Il Museo Archeologico Nazionale delle Marche espone reperti che narrano la storia del territorio. Dalla preistoria all'epoca romana. Il Museo d'Arte Moderna "O. Ferretti" raccoglie opere di artisti marchigiani e nazionali. La Pinacoteca Comunale "Francesco Podesti" custodisce dipinti dal XIV al XX secolo. La presenza di teatri storici, come il Teatro delle Muse, testimonia la vivacità culturale della città.

La candidatura di Ancona a Capitale della Cultura 2028 si è basata su un progetto ambizioso. Il dossier ha messo in luce il potenziale inespresso della città. Ha proposto un programma di eventi e iniziative. Questi mirano a valorizzare il patrimonio materiale e immateriale.
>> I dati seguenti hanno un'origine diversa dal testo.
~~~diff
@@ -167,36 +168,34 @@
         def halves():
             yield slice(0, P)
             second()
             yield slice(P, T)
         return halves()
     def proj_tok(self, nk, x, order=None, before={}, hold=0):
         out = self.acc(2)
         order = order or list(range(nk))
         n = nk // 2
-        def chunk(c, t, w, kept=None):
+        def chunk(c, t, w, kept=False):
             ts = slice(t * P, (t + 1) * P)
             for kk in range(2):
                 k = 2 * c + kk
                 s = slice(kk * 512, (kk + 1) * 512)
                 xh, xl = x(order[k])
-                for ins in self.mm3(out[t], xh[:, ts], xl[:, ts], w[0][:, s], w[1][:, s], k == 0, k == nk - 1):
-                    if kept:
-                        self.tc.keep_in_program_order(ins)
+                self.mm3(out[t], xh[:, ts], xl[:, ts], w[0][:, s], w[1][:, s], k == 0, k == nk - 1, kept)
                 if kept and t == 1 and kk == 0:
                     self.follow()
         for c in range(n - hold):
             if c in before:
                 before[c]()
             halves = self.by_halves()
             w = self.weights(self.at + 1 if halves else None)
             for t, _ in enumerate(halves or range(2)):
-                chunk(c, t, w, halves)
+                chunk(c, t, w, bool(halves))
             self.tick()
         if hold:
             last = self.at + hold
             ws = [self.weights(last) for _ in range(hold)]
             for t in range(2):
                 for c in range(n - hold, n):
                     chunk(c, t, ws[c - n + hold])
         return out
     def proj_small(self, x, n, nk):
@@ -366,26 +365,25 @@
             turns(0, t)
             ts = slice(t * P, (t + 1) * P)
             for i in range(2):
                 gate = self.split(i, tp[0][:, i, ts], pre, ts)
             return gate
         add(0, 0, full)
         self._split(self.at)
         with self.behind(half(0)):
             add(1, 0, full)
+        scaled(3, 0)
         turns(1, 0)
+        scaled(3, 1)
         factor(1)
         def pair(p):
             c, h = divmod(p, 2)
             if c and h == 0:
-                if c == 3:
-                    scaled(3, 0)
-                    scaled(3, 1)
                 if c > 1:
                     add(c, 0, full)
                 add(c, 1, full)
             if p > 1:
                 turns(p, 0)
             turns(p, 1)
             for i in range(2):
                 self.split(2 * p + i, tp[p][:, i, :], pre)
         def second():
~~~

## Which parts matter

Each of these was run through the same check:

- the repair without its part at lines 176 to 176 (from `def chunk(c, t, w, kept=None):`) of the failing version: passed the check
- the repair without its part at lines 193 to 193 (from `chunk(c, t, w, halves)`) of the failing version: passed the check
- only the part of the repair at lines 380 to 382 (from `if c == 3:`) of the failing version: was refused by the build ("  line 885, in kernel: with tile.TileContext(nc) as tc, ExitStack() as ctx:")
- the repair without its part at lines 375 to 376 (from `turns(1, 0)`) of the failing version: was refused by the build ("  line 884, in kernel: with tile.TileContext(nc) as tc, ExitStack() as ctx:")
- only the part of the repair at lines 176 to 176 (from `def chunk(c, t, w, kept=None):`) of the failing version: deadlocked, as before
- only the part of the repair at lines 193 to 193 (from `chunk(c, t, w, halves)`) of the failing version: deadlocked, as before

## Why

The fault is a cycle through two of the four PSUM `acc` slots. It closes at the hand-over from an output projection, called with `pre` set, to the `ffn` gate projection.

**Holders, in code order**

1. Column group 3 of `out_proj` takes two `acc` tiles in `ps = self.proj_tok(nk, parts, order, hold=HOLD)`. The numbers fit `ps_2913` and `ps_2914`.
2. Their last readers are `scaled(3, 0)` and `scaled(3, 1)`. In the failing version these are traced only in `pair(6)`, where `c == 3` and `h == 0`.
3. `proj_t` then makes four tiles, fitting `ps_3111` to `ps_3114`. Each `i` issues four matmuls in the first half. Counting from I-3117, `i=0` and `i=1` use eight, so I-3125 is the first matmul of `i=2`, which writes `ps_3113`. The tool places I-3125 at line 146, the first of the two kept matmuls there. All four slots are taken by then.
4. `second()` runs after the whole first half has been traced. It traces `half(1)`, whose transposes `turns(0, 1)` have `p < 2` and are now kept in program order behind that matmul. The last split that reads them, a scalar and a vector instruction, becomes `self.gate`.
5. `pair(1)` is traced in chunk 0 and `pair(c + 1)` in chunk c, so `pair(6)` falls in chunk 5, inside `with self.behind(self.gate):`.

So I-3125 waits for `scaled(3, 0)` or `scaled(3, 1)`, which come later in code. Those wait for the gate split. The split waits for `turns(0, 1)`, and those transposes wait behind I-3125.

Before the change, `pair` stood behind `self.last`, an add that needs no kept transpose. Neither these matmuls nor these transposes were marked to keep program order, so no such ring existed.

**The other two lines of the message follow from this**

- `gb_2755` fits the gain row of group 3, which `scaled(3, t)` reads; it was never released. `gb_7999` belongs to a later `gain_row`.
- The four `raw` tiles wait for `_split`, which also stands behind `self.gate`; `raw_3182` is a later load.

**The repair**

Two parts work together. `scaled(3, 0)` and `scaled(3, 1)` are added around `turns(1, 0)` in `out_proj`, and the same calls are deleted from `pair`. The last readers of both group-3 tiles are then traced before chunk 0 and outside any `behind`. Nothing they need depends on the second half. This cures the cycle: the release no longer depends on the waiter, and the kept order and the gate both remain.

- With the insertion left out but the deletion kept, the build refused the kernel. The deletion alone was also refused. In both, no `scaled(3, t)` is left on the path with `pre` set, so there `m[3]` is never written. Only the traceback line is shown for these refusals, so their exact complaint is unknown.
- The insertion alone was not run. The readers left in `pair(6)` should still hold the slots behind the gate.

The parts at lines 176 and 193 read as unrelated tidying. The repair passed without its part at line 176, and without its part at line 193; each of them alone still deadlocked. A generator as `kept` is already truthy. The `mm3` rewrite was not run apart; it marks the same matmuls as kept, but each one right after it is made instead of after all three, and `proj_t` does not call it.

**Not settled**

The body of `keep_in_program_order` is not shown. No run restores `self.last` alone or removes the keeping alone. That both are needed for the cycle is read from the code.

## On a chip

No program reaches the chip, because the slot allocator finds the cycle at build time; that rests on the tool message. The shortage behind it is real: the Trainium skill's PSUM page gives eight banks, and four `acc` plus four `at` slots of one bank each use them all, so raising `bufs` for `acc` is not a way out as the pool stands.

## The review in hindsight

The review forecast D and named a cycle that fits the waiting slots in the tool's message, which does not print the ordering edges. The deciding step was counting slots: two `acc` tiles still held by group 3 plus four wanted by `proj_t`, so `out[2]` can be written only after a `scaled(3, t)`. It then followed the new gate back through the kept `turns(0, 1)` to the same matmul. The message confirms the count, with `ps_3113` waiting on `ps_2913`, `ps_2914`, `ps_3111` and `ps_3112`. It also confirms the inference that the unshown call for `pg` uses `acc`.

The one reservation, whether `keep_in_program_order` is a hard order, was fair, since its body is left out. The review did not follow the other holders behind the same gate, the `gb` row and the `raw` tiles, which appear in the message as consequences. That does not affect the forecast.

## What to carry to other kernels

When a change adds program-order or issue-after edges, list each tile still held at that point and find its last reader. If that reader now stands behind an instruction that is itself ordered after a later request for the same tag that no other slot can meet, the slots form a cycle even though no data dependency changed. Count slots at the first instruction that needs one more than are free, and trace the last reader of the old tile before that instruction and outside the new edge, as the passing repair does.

L'obiettivo è promuovere la partecipazione culturale. Si punta a rafforzare il senso di appartenenza. La cultura è vista come motore di rigenerazione urbana e sociale. Il tema «Ancona. Questo adesso» riflette questa visione.

La scelta di Ancona come Capitale della Cultura 2028 è un'opportunità unica. Permetterà alla città di mostrare al mondo la sua ricchezza storica e artistica. Sarà un palcoscenico per le eccellenze culturali. Un'occasione per attrarre visitatori e investimenti. La collaborazione tra istituzioni, associazioni e cittadini sarà la chiave del successo. Il percorso intrapreso promette di lasciare un'eredità duratura. Un patrimonio culturale arricchito per le future generazioni. La città marchigiana si prepara a vivere un capitolo indimenticabile della sua storia.